In this Rockingham County case, defendant appealed his convictions for statutory rape, indecent liberties with a child, and sex act by a substitute parent or guardian, arguing error in admitting expert testimony that the victim’s testimony was not coached, in granting a motion in limine preventing defendant from cross-examining the victim about her elementary school records, and in admitting a video of defendant’s interrogation showing equipment related to a polygraph examination. The Court of Appeals found no error. 

In 2021, defendant was brought to trial for the statutory rape of his granddaughter in 2017, when she was 11 years old. At trial, a forensic interviewer testified, over defendant’s objection, that he saw no indication that the victim was coached. The trial court also granted a motion in limine to prevent defendant from cross-examining the victim regarding school records from when she was in kindergarten through second grade showing conduct allegedly reflecting her propensity for untruthfulness. The conduct was behavior such as cheating on a test and stealing a pen.  

The Court of Appeals noted “[o]ur Supreme Court has held that ‘an expert may not testify that a prosecuting child-witness in a sexual abuse trial is believable [or] is not lying about the alleged sexual assault.’” Slip Op. at 2, quoting State v.

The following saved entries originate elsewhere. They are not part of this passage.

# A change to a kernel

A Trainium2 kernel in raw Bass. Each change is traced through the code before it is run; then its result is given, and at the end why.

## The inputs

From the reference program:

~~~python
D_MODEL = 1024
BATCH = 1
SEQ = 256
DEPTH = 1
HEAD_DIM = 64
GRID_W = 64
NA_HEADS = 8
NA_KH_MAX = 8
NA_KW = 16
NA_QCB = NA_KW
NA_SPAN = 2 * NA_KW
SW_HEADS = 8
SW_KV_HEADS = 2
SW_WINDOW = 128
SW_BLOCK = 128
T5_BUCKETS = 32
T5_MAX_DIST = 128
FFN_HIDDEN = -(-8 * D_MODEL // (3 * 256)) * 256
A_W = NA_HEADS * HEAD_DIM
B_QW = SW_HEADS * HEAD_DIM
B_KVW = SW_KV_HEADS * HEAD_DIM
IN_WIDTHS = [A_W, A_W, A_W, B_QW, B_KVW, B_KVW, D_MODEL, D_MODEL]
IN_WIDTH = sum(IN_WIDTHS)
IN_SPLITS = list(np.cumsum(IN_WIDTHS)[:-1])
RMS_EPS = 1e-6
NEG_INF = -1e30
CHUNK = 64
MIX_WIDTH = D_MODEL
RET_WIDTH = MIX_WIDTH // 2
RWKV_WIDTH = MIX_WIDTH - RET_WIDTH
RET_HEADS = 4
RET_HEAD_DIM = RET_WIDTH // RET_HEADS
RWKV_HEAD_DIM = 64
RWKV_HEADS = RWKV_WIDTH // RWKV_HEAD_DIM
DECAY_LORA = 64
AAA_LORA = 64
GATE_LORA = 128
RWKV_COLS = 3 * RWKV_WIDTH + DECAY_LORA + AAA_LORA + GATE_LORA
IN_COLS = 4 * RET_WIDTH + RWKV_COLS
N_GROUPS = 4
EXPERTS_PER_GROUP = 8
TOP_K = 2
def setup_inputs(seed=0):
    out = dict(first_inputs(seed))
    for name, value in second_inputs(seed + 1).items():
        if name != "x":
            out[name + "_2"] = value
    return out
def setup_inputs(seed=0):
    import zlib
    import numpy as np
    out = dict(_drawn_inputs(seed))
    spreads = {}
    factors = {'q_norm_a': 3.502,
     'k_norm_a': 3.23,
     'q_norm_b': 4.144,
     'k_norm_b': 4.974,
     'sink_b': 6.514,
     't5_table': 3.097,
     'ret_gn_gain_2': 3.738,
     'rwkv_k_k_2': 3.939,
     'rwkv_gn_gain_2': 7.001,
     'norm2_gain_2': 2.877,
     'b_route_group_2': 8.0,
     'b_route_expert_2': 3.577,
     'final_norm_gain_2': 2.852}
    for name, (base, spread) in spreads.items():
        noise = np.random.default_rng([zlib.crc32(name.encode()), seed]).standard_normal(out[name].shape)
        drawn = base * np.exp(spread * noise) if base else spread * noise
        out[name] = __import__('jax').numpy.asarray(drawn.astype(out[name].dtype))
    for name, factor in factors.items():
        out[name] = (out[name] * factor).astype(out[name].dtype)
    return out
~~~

Baymon, 336 N.C. 748, 754 (1994). However, the court could not point to a published case regarding a statement about coaching like the one in question here. Because there was no controlling opinion on the matter, the court engaged in a predictive exercise and held, “[b]ased upon our Supreme Court’s statement in Baymon, we conclude that it was not error for the trial court to allow expert testimony that [the victim] was not coached.” Id. at 3.

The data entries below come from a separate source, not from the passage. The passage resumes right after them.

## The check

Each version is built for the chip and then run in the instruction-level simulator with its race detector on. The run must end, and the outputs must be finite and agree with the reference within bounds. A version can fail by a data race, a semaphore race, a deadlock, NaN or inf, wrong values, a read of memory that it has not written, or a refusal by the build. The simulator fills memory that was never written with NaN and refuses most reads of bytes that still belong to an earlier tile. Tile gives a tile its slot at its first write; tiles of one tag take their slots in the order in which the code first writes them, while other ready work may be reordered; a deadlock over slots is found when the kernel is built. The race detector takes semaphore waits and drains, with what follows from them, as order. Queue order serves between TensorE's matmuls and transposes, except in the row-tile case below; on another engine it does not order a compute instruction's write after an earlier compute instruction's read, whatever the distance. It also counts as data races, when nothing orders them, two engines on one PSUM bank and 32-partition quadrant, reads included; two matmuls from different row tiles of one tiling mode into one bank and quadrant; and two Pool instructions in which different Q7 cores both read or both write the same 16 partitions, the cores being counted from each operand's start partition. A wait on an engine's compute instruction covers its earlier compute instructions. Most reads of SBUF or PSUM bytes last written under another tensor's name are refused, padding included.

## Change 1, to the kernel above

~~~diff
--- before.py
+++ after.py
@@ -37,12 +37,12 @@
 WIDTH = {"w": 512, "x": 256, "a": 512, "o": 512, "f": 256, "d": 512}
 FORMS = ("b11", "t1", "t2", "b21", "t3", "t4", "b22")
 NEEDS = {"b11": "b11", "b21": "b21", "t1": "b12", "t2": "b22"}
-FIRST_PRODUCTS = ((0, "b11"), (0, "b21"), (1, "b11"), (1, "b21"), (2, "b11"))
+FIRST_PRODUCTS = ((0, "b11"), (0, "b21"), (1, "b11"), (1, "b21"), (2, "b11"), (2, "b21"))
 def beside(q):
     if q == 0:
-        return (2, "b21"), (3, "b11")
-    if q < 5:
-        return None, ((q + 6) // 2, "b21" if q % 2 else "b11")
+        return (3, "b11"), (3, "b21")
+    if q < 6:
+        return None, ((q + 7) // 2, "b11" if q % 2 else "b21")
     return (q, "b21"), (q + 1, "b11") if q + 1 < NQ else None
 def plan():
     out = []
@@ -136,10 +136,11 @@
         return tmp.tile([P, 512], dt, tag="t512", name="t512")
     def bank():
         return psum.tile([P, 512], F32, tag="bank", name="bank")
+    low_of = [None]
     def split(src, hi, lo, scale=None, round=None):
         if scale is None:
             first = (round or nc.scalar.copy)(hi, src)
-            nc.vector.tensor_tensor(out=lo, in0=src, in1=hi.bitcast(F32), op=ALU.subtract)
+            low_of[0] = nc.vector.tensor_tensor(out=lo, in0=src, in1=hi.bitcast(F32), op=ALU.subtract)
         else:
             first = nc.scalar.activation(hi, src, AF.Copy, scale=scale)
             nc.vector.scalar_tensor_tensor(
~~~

The court also found no error with the trial court’s conclusions regarding the admissibility of the victim’s childhood records under Rule of Evidence 403. The court explained that the evidence showed behavior that was too remote in time and only marginally probative regarding truthfulness. Finally, the court found no error with the interrogation video, explaining that while it is well established that polygraph evidence is not admissible, the video in question did not show a polygraph examination. Instead, the video merely showed “miscellaneous items on the table and not the actual polygraph evidence,” and all references to a polygraph examination were redacted before being shown to the jury. Id. at 5-6.